Вот это да! Сдвинулась, значит! Ай да сынуля, ай да молодец! Это ж надо растишь его – растишь, а он…
– Идмон, – спрашиваю спутника, – откуда у него такой нездоровый интерес к биологии?
– Не знаю.
– Но должна же быть какая-то причина…
– Должна, наверное… – равнодушно отзывается гость.
– Идмон, я же вижу, вы сами в сомнениях! Существует ли какой-нибудь способ выяснить причины его поведения? Если у нас получиться, то все измениться, понимаете?
– От судьбы не уйдешь, Анжела, вы и сами это видите. Чтобы мы не делали результат всегда один и тот же.
– Идмон, я все равно Вас не подпущу к своему сыну ближе, чем на десять метров, поэтому у Вас нет другого выхода, кроме как помочь мне до конца разобраться в этой ситуации…
– Понимаю Ваши чувства, Анжела, но поверьте мне, я многое повидал на своем веку… Еще ни одному человеку не удалось изменить будущее…
– Но ведь вы хотели забрать у меня сына и тем самым избежать эпидемии! Разве это не называется менять будущее?
– Да, но.
– Не хочу ничего больше слышать. Мне все равно, что будет дальше. Сына я вам не отдам и точка! – Для завершения своей тирады я хлопнула кулаком об дерево, от чего рука онемела и начала пульсировать (странно, если учесть, что мы не совсем здесь или… не совсем мы – какая разница, короче)!
Как же я зла на него, Господи! Заладил: «от судьбы не уйдешь» – «от судьбы не уйдешь»! А чем мы занимаемся по его мнению?..
Глава 3
Я вижу, что Анжела злиться и понимаю почему. А она – нет, и потому сейчас ее глаза метают почти настоящие молнии. Судьба – это не то, что можно взять и изменить по своему желанию. Даже мне это, скорее всего не удастся. Я, конечно, не хочу лишать жизни ни в чем неповинного двухлетнего ребенка, но другого решения просто нет.
Еще Анжела думает, что я без зазрения совести зарежу ее малыша ножом для мяса как какого-нибудь поросенка. Но я не сделаю ему больно. Я спою ему древнюю магическую колыбельную как Оле-Лукойе и он просто заснет; увидит во сне волшебную страну и останется в ней навсегда. Если разобраться – не самая худшая участь.

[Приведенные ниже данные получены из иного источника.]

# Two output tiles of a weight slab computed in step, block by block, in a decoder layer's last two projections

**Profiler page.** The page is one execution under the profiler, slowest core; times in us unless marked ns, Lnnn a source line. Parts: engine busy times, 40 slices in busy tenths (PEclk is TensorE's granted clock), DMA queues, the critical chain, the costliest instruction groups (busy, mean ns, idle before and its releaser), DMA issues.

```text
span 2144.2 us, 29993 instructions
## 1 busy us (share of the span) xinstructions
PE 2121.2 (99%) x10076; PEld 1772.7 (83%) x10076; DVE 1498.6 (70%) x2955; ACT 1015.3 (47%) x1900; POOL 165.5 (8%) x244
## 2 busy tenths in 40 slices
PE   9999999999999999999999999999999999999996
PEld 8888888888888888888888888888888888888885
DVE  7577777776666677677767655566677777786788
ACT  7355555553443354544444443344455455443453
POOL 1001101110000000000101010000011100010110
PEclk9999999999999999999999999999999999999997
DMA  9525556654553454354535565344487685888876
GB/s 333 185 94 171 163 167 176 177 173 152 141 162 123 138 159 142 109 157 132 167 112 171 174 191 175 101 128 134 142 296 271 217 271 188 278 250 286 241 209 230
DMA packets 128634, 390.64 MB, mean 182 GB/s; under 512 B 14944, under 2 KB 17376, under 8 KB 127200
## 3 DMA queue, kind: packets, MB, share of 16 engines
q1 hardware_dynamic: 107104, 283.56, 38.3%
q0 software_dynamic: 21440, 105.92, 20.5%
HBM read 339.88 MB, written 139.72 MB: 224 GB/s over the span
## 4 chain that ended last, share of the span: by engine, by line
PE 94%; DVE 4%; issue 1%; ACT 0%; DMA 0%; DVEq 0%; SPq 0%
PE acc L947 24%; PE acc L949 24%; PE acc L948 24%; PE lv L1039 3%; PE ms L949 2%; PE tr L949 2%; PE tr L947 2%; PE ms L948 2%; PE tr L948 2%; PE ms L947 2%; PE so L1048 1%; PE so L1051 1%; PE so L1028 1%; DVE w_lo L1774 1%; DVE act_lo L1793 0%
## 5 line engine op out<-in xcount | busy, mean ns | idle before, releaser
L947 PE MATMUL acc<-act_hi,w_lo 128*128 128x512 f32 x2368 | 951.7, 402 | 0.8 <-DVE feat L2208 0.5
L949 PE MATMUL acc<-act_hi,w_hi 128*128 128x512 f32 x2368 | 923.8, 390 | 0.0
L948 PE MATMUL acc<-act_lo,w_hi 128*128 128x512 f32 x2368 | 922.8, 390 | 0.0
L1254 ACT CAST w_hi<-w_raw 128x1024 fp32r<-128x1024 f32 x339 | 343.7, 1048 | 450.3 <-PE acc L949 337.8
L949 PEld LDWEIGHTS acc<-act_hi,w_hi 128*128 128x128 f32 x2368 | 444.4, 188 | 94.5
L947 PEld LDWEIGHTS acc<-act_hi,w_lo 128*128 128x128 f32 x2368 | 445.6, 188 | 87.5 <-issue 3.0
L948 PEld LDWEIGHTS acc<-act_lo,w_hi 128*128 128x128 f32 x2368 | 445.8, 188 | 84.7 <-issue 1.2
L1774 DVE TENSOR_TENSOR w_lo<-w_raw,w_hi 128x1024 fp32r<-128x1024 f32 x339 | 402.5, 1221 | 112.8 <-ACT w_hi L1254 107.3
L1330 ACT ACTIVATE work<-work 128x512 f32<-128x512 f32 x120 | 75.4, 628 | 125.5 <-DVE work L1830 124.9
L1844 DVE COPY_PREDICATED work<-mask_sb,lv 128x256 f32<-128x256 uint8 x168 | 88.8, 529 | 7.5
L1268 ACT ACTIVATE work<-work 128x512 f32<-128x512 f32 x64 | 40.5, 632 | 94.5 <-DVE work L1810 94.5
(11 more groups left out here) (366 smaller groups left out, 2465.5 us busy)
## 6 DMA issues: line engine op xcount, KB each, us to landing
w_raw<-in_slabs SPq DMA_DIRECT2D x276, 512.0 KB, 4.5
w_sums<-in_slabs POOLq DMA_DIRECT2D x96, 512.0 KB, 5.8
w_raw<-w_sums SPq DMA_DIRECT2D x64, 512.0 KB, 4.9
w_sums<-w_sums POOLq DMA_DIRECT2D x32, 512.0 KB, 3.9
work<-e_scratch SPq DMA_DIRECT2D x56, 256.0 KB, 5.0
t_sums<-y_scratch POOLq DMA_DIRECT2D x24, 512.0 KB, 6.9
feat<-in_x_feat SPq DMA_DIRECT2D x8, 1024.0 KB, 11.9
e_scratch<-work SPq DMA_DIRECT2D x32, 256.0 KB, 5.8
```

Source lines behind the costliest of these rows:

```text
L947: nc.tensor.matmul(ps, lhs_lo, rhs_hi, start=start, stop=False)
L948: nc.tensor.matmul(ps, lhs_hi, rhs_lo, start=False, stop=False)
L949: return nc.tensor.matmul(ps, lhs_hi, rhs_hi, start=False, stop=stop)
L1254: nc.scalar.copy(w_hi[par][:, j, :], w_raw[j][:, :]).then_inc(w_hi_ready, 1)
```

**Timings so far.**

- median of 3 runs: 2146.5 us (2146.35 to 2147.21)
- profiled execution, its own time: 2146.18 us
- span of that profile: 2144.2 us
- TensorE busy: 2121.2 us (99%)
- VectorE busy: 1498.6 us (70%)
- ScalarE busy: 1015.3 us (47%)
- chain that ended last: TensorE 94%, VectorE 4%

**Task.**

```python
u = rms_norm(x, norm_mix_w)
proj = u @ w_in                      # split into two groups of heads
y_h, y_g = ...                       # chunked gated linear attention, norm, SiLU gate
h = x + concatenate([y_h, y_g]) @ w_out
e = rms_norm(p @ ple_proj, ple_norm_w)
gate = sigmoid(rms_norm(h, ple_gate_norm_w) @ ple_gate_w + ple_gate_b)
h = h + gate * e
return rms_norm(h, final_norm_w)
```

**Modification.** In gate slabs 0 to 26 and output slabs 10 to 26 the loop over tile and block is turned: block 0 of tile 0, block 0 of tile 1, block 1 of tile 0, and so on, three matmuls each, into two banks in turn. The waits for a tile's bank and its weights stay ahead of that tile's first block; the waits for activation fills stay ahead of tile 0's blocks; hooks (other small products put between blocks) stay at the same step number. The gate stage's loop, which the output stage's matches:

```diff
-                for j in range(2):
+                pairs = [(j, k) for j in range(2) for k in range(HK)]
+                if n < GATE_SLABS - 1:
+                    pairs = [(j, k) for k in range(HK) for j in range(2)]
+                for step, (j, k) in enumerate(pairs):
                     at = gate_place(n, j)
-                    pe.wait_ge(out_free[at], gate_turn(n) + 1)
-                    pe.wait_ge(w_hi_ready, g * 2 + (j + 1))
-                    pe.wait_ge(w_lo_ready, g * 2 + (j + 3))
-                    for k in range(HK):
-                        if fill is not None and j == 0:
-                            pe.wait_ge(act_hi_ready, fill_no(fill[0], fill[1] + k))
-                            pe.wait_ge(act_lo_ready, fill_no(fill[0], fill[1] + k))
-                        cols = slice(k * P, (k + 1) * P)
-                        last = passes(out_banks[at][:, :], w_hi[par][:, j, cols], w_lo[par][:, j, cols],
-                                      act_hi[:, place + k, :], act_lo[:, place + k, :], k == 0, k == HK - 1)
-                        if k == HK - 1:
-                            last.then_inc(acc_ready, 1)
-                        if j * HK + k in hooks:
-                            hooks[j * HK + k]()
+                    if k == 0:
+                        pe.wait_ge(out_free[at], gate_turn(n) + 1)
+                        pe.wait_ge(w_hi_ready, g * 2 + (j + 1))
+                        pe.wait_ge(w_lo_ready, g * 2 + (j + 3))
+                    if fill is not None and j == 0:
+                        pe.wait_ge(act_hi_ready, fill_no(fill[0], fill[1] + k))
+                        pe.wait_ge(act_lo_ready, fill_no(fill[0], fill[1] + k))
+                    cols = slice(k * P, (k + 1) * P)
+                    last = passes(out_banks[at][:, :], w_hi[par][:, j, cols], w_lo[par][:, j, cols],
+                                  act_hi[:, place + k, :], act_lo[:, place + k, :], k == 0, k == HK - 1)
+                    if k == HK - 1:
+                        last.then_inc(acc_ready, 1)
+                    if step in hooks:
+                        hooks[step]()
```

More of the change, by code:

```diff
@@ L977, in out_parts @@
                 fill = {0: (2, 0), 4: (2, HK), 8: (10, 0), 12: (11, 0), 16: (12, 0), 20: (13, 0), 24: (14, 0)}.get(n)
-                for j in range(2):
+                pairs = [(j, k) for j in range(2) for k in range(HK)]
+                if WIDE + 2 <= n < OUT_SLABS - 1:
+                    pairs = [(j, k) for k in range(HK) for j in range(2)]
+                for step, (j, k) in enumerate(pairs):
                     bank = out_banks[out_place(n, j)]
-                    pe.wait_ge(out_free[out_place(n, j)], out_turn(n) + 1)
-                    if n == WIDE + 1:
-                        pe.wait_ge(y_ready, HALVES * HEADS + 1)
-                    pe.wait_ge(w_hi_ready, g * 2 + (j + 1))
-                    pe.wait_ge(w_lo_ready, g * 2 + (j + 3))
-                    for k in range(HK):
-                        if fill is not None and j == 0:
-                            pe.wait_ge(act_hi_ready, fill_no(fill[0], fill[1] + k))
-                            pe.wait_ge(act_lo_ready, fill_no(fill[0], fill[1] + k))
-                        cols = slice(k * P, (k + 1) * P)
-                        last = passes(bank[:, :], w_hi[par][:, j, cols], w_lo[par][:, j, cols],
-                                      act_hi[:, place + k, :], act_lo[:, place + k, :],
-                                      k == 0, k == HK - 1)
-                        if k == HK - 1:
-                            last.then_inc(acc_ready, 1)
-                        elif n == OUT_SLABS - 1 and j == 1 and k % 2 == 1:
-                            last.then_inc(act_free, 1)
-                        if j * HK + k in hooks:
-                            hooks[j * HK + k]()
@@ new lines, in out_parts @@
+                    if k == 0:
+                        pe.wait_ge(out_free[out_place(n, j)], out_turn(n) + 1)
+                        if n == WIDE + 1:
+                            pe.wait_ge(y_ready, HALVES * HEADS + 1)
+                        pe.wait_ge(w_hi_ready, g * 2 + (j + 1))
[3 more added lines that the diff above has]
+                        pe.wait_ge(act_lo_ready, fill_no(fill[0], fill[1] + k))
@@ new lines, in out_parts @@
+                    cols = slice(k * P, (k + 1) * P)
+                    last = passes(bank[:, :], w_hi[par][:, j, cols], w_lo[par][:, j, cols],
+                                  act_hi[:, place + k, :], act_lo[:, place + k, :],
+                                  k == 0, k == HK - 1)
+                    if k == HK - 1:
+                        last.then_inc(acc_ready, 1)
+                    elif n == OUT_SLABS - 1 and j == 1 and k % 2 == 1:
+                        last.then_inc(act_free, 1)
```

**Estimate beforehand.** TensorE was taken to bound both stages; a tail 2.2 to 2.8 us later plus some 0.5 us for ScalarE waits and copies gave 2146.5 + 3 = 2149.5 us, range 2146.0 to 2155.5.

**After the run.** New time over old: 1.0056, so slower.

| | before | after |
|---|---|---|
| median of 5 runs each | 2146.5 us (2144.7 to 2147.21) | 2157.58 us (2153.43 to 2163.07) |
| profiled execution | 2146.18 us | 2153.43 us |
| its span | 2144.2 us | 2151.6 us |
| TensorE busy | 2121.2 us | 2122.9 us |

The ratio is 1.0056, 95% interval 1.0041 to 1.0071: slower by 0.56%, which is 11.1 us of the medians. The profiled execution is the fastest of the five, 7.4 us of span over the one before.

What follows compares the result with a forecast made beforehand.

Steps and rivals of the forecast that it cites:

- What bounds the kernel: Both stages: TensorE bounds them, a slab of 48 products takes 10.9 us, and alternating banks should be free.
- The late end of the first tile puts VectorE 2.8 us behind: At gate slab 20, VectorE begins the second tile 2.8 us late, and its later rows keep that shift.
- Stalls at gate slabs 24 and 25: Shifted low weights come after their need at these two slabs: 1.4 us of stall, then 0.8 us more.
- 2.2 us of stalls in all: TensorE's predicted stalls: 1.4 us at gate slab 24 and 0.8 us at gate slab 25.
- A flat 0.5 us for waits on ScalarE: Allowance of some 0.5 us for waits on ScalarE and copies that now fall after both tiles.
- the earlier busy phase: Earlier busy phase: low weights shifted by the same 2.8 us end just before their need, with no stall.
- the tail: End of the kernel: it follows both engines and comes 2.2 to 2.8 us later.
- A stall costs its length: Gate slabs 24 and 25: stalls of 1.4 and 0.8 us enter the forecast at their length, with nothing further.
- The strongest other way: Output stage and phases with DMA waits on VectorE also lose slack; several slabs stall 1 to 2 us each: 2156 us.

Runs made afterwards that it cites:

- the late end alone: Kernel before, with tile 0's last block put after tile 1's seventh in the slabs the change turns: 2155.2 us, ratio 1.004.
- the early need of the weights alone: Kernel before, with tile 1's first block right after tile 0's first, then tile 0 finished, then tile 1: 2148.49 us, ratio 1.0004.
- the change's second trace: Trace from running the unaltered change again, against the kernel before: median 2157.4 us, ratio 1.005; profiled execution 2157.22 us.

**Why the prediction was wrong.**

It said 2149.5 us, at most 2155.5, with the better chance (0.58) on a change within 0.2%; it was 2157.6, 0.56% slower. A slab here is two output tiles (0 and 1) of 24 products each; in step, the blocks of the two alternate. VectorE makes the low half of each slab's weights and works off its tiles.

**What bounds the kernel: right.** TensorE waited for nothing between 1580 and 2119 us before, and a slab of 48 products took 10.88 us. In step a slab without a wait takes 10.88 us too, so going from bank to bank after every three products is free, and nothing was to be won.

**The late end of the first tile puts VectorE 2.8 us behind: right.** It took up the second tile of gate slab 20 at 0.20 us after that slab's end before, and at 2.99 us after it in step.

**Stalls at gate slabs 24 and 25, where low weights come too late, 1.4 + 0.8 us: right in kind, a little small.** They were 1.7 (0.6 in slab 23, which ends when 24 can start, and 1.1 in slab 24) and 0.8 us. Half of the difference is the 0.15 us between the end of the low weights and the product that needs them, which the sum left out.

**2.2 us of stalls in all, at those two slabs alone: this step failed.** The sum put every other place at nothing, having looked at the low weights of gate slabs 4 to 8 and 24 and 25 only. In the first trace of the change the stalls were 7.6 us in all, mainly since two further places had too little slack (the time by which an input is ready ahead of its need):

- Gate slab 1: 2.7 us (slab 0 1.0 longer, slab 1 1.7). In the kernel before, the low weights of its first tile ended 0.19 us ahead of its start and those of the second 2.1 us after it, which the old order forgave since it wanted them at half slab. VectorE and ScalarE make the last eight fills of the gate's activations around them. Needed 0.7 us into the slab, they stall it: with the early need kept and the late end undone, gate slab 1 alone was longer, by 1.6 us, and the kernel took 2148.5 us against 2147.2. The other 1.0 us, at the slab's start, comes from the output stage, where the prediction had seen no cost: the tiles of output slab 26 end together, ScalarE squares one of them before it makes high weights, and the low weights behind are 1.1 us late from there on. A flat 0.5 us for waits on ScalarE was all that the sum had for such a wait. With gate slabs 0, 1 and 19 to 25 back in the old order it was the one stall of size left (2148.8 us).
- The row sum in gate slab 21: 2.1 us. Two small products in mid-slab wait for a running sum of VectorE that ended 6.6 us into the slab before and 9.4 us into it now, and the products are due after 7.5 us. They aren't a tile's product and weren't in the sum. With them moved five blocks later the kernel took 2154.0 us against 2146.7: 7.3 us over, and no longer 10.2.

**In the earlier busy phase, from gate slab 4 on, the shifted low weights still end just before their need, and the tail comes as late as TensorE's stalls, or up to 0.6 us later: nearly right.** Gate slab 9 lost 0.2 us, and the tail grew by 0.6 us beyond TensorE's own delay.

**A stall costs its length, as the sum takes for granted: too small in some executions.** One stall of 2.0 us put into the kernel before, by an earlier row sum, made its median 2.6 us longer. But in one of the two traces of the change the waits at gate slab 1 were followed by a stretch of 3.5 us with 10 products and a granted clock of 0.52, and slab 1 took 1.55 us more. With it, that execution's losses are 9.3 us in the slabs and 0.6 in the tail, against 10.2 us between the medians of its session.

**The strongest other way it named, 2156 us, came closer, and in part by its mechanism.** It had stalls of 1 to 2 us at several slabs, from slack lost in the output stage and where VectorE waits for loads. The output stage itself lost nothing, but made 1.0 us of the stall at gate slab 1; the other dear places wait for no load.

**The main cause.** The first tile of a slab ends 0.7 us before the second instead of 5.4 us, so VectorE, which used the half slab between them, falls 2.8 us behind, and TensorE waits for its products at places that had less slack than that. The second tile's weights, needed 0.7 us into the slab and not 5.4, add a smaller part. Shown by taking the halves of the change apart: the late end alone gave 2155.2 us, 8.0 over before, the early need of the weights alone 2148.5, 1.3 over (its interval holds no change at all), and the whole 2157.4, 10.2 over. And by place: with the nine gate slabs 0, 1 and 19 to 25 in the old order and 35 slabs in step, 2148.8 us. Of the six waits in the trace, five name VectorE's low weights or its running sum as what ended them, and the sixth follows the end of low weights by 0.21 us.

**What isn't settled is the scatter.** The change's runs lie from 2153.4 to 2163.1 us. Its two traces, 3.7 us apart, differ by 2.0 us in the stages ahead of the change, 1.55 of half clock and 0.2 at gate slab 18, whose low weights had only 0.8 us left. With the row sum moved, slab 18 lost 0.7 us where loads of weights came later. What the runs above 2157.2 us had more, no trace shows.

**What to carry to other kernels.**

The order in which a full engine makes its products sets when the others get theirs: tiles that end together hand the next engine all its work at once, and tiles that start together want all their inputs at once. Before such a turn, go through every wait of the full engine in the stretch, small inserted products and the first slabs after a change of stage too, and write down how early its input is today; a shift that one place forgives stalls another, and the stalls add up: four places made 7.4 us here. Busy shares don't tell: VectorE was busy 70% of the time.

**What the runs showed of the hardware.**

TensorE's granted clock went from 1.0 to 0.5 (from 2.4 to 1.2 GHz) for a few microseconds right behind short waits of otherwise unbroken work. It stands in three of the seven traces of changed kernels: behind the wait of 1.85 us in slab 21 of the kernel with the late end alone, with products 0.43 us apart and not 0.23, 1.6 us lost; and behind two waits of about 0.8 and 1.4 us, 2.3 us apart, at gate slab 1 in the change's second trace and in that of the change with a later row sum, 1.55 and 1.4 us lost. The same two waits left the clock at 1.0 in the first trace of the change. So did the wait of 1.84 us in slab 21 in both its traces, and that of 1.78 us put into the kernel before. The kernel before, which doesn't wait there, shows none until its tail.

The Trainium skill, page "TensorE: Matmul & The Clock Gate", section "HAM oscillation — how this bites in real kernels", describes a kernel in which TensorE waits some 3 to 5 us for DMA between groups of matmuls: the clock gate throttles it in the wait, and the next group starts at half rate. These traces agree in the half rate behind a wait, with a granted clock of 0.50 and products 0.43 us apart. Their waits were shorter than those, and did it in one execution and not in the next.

Анжела слепа в своей материнской любви. Она пока не понимает, что Смерть не враг нам, скорее – лучший друг. Она избавляет нас от стольких мучений: от боли, от несчастной любви, от бессмысленных поисков чего-то неопределенного, часто даже невысказанного – того, чего нам постоянно не хватает; от жизни в жестоком мире, в котором очень редко встречаешь близких тебе людей, от одиночества, в конце концов. Для Анжелы смерть это конец, для меня – начало – вот и все разногласие.
А между тем, смерть мы видим только в окружении, сами мы ее не найдем. Я видел то, что находится после секунды кромешной тьмы, которую люди называют смертью, поэтому не боюсь. Нельзя страшиться того, чего нет – на это только душевнобольные способны. Я ведь практически мертв уже около десяти лет и никогда не забуду как это было: необыкновенное, невообразимое ощущение.
Сумрак. Лиловая полутьма. Распахнутые настежь окна, сквозь которые виднелись жесткие занавеси на зеркалах. Отдаленный свет погребальных свечей. Я смотрел на дом, где прошла моя жизнь. Там она начиналась с первых криков боли моей матери, там же она и закончилась. Тогда. Жаль, что лишь на один день.